Brief: Copy each line below holding "mult".

Data for analysis:
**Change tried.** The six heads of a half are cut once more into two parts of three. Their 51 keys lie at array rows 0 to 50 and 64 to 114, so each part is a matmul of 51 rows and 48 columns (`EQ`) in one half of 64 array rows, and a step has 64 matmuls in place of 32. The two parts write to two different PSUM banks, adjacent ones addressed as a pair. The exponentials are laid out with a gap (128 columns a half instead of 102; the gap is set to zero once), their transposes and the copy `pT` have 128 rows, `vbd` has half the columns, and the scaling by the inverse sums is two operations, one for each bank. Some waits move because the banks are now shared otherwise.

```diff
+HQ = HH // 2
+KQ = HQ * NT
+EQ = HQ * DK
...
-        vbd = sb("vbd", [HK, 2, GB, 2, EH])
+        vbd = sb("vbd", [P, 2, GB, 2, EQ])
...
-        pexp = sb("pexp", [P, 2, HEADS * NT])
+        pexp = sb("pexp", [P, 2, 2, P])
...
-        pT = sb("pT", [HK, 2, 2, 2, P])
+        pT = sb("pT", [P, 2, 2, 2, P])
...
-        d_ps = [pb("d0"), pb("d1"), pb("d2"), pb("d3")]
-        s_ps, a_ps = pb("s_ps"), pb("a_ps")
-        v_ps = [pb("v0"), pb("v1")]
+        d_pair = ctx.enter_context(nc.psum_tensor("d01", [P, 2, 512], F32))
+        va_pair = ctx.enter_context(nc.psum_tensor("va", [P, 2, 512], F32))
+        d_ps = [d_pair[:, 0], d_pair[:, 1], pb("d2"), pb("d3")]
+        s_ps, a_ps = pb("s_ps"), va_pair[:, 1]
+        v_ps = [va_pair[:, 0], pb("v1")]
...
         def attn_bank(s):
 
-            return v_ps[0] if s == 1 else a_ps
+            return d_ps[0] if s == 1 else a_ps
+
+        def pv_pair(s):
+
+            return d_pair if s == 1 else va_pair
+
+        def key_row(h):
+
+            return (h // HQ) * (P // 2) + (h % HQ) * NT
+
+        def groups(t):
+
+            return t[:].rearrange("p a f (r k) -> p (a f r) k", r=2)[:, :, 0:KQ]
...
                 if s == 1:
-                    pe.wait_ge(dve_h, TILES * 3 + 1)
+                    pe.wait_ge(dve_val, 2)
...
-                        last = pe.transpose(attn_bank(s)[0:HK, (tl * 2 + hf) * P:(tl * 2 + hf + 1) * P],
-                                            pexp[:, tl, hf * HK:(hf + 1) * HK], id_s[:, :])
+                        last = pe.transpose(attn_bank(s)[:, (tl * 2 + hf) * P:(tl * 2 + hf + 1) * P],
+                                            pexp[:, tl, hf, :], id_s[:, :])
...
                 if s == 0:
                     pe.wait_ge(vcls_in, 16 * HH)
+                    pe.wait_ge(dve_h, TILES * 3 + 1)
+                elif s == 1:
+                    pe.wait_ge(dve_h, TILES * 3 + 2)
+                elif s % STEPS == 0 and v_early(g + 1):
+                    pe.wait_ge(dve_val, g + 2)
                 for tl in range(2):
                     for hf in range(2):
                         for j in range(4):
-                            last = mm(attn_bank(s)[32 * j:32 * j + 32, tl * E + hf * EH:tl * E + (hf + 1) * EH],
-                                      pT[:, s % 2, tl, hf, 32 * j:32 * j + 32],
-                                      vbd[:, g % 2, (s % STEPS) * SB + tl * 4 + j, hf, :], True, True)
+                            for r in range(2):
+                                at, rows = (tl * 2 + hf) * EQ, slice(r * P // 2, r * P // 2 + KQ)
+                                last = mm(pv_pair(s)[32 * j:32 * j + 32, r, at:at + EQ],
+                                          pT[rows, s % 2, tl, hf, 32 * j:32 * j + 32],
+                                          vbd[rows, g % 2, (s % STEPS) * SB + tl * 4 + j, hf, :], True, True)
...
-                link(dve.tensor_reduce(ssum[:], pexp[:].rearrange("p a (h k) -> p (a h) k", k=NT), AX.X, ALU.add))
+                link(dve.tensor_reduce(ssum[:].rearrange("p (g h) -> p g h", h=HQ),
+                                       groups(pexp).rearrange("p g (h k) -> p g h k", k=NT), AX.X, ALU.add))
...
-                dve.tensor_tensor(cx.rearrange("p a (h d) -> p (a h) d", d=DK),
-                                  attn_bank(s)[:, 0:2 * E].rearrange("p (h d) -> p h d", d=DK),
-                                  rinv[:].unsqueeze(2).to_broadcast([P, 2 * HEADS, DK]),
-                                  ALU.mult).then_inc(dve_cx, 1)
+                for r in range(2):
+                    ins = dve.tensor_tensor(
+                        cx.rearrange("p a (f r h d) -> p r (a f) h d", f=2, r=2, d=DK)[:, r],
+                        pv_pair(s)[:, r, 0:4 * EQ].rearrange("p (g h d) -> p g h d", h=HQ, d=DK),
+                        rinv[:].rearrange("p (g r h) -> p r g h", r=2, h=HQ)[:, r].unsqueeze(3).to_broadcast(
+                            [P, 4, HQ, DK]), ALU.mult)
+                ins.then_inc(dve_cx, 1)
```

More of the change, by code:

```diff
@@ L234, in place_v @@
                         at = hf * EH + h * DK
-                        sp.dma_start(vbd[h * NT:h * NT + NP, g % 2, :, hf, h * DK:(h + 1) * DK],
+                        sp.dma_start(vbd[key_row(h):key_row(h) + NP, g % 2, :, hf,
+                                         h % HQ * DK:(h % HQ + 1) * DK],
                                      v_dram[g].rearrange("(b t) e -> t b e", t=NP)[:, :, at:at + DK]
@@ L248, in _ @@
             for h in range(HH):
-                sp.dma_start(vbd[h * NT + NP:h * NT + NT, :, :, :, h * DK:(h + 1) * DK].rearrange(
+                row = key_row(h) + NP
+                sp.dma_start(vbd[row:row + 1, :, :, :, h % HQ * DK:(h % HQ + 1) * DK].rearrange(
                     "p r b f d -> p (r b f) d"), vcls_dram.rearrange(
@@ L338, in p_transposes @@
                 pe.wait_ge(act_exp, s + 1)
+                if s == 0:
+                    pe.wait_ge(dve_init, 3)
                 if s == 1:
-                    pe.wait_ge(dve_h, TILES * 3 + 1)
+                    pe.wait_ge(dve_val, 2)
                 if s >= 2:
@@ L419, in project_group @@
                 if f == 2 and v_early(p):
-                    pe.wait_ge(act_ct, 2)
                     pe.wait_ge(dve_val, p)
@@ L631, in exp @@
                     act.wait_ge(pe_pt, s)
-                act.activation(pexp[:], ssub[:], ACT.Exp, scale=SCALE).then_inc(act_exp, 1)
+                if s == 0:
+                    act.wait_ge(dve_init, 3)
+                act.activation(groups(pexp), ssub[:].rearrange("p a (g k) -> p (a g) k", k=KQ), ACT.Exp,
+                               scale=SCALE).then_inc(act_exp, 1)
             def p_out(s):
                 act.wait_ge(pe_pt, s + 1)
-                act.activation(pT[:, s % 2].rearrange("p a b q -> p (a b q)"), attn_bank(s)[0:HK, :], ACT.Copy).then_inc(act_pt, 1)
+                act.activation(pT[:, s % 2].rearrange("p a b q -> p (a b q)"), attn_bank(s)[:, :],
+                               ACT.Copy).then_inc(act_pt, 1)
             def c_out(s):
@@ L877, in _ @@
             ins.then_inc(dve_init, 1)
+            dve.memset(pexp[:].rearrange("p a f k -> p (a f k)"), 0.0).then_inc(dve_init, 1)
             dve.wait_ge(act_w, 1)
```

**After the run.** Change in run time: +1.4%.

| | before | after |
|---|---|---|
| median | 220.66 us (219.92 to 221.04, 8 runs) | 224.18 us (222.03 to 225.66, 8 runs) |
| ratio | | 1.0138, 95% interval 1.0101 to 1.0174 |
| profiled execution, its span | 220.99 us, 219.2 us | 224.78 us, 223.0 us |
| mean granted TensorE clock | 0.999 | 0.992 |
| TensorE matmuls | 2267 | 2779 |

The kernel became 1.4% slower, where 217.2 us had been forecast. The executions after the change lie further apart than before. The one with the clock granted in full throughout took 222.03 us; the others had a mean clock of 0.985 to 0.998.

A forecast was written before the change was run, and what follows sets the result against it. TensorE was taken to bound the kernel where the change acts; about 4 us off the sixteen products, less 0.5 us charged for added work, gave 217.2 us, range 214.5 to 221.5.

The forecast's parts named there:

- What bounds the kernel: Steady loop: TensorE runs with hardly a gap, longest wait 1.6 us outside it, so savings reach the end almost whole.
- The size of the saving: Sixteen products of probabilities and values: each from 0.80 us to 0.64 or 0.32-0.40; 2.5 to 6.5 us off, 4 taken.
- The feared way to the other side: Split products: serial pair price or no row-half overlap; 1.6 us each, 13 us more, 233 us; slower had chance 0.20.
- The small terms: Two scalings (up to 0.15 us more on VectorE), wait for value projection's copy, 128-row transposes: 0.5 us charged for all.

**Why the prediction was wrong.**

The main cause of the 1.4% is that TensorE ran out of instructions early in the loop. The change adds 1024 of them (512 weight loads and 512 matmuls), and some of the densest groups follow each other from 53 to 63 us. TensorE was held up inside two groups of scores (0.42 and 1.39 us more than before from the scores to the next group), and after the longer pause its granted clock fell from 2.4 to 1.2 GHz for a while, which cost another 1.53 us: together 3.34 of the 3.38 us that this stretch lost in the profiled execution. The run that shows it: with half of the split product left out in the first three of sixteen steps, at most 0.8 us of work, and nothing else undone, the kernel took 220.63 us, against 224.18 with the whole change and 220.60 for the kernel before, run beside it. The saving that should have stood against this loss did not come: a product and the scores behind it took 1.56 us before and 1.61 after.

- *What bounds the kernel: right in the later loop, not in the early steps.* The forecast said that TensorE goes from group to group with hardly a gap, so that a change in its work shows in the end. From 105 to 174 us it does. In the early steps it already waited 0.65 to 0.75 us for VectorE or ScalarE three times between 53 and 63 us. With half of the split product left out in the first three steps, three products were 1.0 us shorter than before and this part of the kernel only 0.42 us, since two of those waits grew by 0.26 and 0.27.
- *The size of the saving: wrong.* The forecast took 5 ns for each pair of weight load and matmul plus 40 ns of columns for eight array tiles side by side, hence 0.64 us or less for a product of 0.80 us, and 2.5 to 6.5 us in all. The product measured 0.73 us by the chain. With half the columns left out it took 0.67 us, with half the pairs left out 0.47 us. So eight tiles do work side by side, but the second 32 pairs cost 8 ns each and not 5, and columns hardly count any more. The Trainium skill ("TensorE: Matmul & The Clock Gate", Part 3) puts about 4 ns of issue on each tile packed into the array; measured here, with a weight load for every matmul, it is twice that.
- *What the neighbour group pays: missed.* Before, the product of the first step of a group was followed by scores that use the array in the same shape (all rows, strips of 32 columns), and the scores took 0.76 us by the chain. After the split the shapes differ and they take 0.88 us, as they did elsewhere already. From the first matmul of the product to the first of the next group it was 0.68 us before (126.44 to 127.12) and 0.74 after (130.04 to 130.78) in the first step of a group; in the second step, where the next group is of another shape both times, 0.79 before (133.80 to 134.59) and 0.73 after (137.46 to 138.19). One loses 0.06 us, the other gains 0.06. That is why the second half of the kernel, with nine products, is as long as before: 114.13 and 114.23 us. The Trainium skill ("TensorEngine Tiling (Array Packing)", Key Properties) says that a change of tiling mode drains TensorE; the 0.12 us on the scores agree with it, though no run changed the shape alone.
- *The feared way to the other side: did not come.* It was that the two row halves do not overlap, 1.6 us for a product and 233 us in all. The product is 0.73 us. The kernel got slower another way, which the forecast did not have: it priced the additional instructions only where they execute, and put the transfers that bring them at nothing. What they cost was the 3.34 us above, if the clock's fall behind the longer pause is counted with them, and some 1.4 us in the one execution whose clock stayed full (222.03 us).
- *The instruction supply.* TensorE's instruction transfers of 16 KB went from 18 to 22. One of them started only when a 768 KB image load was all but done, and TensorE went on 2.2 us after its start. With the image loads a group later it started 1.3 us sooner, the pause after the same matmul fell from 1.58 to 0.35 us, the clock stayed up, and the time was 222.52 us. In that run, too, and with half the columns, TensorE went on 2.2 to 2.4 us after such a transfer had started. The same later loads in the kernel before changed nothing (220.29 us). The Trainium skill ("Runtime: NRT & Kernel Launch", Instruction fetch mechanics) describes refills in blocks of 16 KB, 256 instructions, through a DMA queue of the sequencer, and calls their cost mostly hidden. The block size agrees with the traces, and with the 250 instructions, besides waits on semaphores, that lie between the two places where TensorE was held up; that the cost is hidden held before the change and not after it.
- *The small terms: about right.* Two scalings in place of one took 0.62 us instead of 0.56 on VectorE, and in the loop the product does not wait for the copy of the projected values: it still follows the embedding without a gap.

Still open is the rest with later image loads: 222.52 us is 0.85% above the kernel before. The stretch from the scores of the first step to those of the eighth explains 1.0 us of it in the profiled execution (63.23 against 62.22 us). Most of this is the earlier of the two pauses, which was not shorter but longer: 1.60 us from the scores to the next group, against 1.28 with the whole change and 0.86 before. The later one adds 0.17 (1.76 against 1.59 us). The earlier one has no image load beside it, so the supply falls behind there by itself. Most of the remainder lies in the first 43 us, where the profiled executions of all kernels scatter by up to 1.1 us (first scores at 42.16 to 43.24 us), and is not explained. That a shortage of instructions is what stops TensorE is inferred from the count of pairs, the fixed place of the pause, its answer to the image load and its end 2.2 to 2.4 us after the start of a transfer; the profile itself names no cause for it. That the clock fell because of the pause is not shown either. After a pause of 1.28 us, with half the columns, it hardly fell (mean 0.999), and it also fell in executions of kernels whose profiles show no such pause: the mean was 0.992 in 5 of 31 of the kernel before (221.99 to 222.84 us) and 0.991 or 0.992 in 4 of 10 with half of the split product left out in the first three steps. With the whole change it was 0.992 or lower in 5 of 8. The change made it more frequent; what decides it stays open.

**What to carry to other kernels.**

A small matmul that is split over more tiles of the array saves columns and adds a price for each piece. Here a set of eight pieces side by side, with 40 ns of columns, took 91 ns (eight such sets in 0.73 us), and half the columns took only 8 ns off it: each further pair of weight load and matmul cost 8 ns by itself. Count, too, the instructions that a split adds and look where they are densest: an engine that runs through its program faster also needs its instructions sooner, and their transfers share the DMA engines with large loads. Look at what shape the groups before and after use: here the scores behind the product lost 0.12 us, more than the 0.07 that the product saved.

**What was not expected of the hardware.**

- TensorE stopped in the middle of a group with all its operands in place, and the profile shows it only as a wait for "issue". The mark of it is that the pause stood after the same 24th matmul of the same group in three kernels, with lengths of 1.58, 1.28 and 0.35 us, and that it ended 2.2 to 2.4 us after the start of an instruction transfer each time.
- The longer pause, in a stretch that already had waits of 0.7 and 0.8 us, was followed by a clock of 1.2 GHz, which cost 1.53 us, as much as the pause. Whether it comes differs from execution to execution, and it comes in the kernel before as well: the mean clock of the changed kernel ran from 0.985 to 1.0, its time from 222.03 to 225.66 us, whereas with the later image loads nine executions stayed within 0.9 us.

Solution to this problem:
-                                  ALU.mult).then_inc(dve_cx, 1)
+                            [P, 4, HQ, DK]), ALU.mult)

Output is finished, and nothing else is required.